あなたのヒロインではないけれど
「これは、見事な完成度ですね」
氷上さんが今日展示したばかりの桜のストラップを手に取った。
「桜の優美さと儚さがよく表されてます。よほど気持ちを込めて作られたのでしょう?」
「それは……」
「ええ、もちろんですわ。結実はすごく優しくていい娘(こ)ですからね!」
また、本人でなく真湖が口を挟んで勝手に話を進める。にこやかだけど有無を言わさない強引さに、文字通りに開いた口が塞がらない。

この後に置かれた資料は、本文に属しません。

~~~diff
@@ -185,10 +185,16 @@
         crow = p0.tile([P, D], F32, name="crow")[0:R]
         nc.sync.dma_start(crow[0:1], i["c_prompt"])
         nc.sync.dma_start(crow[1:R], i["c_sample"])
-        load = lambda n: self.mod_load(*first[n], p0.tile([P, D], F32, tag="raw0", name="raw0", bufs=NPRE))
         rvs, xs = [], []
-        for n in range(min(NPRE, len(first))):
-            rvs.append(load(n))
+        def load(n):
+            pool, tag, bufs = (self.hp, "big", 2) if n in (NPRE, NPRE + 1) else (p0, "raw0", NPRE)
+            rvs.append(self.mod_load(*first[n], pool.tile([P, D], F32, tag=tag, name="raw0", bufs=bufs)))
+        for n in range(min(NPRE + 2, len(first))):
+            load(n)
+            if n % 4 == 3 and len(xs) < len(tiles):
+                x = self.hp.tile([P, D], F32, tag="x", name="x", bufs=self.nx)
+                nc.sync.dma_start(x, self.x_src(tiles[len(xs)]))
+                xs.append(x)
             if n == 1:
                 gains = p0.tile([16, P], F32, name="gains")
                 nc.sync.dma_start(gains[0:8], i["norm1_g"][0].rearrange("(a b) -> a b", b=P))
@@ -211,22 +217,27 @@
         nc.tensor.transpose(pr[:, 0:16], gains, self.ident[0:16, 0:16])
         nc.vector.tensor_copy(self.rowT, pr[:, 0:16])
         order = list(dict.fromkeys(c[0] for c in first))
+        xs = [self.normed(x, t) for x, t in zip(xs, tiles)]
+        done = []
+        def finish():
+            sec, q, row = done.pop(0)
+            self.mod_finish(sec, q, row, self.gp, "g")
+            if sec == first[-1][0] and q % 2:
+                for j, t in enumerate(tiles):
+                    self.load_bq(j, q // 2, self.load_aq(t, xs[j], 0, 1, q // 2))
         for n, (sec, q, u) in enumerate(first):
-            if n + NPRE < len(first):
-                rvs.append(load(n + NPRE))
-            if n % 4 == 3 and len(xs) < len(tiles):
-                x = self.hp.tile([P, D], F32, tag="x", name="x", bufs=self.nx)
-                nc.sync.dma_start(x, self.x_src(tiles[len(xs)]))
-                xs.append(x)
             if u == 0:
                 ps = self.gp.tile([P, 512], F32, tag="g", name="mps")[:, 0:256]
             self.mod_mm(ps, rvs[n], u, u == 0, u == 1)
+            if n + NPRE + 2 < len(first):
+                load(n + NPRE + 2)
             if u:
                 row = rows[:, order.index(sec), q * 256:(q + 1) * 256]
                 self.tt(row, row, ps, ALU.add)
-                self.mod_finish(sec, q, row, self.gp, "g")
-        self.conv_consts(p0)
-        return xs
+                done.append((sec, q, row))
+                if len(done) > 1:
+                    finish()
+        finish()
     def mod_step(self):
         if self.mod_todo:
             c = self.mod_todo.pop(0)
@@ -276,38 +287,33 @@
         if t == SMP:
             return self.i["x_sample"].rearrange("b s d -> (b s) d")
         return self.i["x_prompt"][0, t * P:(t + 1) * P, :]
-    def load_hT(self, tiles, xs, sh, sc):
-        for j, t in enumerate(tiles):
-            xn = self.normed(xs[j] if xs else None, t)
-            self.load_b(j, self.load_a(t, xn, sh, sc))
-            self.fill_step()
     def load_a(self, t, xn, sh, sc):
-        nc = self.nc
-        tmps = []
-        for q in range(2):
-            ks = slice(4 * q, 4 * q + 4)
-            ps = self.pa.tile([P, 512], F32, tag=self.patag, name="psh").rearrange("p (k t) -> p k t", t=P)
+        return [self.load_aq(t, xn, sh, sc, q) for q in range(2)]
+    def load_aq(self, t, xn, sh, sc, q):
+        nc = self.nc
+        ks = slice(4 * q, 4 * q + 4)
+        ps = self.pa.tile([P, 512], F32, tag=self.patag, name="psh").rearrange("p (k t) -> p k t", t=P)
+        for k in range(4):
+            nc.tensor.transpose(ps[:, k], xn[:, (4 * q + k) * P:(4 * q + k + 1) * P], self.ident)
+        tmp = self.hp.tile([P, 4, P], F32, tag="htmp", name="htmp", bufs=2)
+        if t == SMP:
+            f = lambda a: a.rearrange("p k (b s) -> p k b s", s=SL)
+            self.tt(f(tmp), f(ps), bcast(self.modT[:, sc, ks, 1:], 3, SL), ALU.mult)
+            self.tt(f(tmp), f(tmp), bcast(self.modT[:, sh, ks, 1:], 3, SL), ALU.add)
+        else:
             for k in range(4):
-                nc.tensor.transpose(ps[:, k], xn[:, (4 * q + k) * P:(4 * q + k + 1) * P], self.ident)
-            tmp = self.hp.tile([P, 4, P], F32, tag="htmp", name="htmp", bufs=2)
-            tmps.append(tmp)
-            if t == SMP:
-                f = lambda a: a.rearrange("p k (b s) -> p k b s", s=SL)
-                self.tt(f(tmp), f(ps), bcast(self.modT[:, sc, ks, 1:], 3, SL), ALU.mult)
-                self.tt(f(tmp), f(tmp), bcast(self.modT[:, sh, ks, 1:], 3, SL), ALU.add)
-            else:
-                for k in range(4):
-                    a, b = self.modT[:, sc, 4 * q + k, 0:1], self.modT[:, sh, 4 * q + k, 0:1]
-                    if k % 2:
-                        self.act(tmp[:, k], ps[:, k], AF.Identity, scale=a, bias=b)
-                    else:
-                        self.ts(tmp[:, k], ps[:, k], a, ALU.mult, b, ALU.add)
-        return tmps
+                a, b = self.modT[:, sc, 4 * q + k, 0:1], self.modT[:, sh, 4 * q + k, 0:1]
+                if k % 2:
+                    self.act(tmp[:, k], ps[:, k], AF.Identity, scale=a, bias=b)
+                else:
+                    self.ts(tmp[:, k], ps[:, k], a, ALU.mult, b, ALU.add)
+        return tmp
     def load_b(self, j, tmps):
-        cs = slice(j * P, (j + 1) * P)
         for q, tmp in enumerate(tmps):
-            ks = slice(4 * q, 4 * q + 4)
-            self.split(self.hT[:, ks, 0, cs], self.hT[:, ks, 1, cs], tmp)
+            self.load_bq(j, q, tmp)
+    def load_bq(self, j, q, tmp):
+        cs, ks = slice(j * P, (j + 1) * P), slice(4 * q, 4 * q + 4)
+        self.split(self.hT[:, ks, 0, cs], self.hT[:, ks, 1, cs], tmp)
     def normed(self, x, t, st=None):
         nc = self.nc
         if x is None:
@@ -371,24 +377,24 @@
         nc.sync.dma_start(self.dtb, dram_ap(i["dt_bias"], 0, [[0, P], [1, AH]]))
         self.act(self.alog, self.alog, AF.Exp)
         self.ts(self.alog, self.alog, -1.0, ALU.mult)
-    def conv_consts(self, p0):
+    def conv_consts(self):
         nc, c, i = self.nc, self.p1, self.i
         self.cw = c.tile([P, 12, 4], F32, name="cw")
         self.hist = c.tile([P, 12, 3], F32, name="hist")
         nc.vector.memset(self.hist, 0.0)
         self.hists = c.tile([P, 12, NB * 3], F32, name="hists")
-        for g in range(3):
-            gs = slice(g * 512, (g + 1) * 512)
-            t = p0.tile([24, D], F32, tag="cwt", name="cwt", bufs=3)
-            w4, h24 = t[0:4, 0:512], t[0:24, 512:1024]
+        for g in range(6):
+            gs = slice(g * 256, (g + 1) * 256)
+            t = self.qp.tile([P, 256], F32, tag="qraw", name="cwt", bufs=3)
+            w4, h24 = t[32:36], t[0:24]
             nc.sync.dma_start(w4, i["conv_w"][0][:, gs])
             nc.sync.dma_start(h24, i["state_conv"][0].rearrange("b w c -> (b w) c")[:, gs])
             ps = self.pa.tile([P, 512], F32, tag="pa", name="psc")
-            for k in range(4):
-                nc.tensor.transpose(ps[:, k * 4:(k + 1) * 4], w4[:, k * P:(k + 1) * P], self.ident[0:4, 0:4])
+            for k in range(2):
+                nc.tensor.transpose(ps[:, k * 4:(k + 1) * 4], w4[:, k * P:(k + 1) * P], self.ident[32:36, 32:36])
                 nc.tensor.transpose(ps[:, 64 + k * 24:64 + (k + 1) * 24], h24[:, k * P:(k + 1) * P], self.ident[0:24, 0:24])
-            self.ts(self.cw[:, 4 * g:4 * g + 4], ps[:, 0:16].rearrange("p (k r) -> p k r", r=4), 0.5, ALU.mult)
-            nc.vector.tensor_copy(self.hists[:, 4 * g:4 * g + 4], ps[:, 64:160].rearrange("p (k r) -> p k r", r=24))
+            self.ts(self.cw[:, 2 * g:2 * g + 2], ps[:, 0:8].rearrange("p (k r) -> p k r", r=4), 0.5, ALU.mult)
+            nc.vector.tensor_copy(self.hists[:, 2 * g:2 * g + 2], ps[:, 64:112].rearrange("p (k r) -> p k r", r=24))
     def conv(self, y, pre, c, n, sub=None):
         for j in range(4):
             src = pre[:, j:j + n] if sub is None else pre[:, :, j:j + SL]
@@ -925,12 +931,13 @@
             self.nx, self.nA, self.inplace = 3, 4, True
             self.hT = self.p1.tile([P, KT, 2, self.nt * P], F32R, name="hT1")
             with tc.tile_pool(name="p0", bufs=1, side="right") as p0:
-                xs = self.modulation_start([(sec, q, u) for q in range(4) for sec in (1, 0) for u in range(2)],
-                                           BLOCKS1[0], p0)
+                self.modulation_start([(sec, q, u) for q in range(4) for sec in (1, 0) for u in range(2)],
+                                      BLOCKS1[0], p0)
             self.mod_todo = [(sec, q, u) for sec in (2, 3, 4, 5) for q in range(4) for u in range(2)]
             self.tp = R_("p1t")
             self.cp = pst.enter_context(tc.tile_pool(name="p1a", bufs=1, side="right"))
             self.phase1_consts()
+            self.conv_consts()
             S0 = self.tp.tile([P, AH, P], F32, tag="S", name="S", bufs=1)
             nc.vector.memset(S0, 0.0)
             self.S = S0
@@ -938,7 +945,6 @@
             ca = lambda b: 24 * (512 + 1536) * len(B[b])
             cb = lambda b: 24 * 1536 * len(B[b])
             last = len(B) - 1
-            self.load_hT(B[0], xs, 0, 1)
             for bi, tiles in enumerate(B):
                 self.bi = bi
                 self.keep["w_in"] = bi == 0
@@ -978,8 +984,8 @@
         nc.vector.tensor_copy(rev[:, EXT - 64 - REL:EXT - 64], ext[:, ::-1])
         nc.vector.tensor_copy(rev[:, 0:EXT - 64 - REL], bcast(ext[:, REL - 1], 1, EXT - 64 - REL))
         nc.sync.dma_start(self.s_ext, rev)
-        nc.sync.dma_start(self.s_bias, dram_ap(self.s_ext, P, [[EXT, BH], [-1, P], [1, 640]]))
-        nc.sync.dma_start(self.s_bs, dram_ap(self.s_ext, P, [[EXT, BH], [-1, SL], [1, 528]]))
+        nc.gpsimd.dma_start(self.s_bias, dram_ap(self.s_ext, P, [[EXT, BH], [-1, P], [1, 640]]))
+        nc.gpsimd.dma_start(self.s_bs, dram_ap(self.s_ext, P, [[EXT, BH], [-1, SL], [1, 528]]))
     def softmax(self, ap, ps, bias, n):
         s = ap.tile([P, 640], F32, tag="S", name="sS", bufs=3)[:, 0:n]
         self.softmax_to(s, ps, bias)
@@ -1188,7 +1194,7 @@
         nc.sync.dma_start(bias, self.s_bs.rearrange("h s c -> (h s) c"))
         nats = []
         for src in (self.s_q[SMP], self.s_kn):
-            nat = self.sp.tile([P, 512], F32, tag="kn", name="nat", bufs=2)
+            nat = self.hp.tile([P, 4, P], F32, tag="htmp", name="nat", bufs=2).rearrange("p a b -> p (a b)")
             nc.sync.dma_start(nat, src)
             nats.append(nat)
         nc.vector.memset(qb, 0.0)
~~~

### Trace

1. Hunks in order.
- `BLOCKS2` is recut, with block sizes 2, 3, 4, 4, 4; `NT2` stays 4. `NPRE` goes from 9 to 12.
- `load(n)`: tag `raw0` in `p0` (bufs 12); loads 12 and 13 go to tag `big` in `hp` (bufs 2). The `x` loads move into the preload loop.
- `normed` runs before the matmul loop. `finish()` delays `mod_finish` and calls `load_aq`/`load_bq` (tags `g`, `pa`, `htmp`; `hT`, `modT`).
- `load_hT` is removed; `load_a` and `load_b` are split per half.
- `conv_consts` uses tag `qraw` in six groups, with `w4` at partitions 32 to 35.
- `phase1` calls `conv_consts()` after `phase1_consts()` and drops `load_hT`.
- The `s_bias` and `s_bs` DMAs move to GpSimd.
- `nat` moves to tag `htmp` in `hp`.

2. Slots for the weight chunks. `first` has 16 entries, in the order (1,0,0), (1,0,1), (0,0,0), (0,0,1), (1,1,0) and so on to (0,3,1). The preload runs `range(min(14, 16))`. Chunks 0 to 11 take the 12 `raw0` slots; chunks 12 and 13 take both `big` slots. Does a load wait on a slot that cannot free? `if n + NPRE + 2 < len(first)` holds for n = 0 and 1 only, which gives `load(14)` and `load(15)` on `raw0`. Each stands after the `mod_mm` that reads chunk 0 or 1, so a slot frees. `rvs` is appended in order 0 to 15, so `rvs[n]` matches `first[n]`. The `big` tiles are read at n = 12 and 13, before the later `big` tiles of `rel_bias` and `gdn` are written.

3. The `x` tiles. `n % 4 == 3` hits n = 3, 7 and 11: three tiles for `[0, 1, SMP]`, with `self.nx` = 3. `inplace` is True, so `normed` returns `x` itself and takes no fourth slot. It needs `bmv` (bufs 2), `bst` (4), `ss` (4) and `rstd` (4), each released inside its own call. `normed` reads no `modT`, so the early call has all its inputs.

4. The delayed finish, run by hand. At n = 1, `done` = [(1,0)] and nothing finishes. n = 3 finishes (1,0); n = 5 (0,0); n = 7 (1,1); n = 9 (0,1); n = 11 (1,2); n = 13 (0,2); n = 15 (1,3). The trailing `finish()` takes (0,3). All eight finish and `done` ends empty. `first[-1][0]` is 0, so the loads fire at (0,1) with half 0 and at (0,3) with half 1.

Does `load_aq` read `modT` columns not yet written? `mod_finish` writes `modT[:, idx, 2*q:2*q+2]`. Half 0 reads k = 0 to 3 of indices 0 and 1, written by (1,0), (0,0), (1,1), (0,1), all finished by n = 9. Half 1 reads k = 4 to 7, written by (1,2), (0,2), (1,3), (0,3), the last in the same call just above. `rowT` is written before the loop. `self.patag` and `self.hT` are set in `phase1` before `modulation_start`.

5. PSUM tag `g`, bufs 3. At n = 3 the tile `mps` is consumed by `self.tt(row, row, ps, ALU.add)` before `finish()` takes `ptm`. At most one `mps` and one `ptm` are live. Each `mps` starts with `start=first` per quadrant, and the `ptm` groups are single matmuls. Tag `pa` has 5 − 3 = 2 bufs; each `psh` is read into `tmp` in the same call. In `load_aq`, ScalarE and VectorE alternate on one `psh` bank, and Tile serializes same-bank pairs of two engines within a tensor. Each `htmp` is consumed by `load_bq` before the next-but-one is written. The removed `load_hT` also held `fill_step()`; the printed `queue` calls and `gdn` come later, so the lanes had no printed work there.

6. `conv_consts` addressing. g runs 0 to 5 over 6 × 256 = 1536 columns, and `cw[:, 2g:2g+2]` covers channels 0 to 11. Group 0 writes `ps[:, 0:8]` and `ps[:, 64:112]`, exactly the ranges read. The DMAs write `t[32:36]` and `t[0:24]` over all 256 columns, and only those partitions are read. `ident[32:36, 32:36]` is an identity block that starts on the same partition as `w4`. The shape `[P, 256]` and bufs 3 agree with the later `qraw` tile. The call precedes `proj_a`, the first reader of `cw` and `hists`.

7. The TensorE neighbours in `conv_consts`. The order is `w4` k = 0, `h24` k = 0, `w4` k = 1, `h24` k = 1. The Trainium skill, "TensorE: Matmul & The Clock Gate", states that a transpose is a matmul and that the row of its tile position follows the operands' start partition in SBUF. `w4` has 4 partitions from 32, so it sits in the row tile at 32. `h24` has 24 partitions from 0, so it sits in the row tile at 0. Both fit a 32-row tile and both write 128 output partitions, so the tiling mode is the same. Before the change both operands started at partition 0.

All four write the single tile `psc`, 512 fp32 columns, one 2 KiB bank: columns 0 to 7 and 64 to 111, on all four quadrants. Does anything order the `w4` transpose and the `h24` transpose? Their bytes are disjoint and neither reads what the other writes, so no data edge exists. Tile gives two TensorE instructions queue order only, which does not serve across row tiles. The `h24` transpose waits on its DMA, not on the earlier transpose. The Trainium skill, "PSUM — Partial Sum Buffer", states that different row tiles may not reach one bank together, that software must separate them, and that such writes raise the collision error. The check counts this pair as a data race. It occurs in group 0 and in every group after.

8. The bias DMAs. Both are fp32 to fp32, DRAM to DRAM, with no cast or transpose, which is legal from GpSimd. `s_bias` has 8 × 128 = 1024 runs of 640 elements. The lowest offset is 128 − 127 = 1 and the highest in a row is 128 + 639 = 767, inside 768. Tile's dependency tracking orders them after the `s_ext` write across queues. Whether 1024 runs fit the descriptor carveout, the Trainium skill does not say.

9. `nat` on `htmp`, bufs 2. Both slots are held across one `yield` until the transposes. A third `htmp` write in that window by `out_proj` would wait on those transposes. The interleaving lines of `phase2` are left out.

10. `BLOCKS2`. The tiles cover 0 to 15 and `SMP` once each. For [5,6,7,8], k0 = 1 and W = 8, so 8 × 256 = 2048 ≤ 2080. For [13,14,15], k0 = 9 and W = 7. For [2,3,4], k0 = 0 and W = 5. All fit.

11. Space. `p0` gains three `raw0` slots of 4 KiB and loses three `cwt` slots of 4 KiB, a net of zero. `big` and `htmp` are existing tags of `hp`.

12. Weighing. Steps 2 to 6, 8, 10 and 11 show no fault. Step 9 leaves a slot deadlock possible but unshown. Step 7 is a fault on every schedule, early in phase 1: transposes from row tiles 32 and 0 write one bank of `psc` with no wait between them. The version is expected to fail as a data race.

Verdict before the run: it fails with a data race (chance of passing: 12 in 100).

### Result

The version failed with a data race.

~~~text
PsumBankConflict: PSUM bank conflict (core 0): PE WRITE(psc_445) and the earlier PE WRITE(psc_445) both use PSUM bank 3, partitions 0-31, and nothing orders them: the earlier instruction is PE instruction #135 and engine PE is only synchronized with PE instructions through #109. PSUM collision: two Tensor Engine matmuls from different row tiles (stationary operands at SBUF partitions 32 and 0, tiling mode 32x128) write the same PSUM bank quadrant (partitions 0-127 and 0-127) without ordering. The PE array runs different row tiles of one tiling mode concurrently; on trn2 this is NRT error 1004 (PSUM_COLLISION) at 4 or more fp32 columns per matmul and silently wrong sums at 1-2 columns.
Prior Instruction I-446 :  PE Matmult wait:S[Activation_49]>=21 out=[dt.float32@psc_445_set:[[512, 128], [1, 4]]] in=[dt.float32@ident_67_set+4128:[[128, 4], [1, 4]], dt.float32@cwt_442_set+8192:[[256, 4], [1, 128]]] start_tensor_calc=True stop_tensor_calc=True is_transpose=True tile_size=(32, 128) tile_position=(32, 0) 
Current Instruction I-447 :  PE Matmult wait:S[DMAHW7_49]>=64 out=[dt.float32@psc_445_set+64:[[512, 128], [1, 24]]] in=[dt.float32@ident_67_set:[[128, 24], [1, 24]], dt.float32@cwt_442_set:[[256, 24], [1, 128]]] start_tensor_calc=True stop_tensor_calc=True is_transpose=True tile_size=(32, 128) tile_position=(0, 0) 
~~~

氷上さんは手にした私の作品を眺めて、フッと口元を緩める。
(え、微笑んだ……の?)
営業スマイルでないだろう彼の表情を、思わず食い入るように見つめてしまう。やっぱり……似てた。
笑う時に、微妙に唇の持ち上げ方が違うこととか。眉が少し持ち上がるクセ。
何より、今見つけた。
彼と同じ。目元にある小さなホクロ。よくよく見ないとわからないそれは、横顔しか見れなかった私がよく目にしていたものと同じ。
(……皐月……先輩? 皐月先輩なんですか?)
中学1年の終わり――
最後に見たあの横顔と、今の氷上さんが重なる。
でも……
たとえ今二人きりだとしても、訊く訳にはいかない。
だって。
彼は、私を知らないはずだから……。
それに、何より。
彼には、最愛のひとがいる。
それはたとえ天地がひっくり返ったって、動かしようがない事実だった。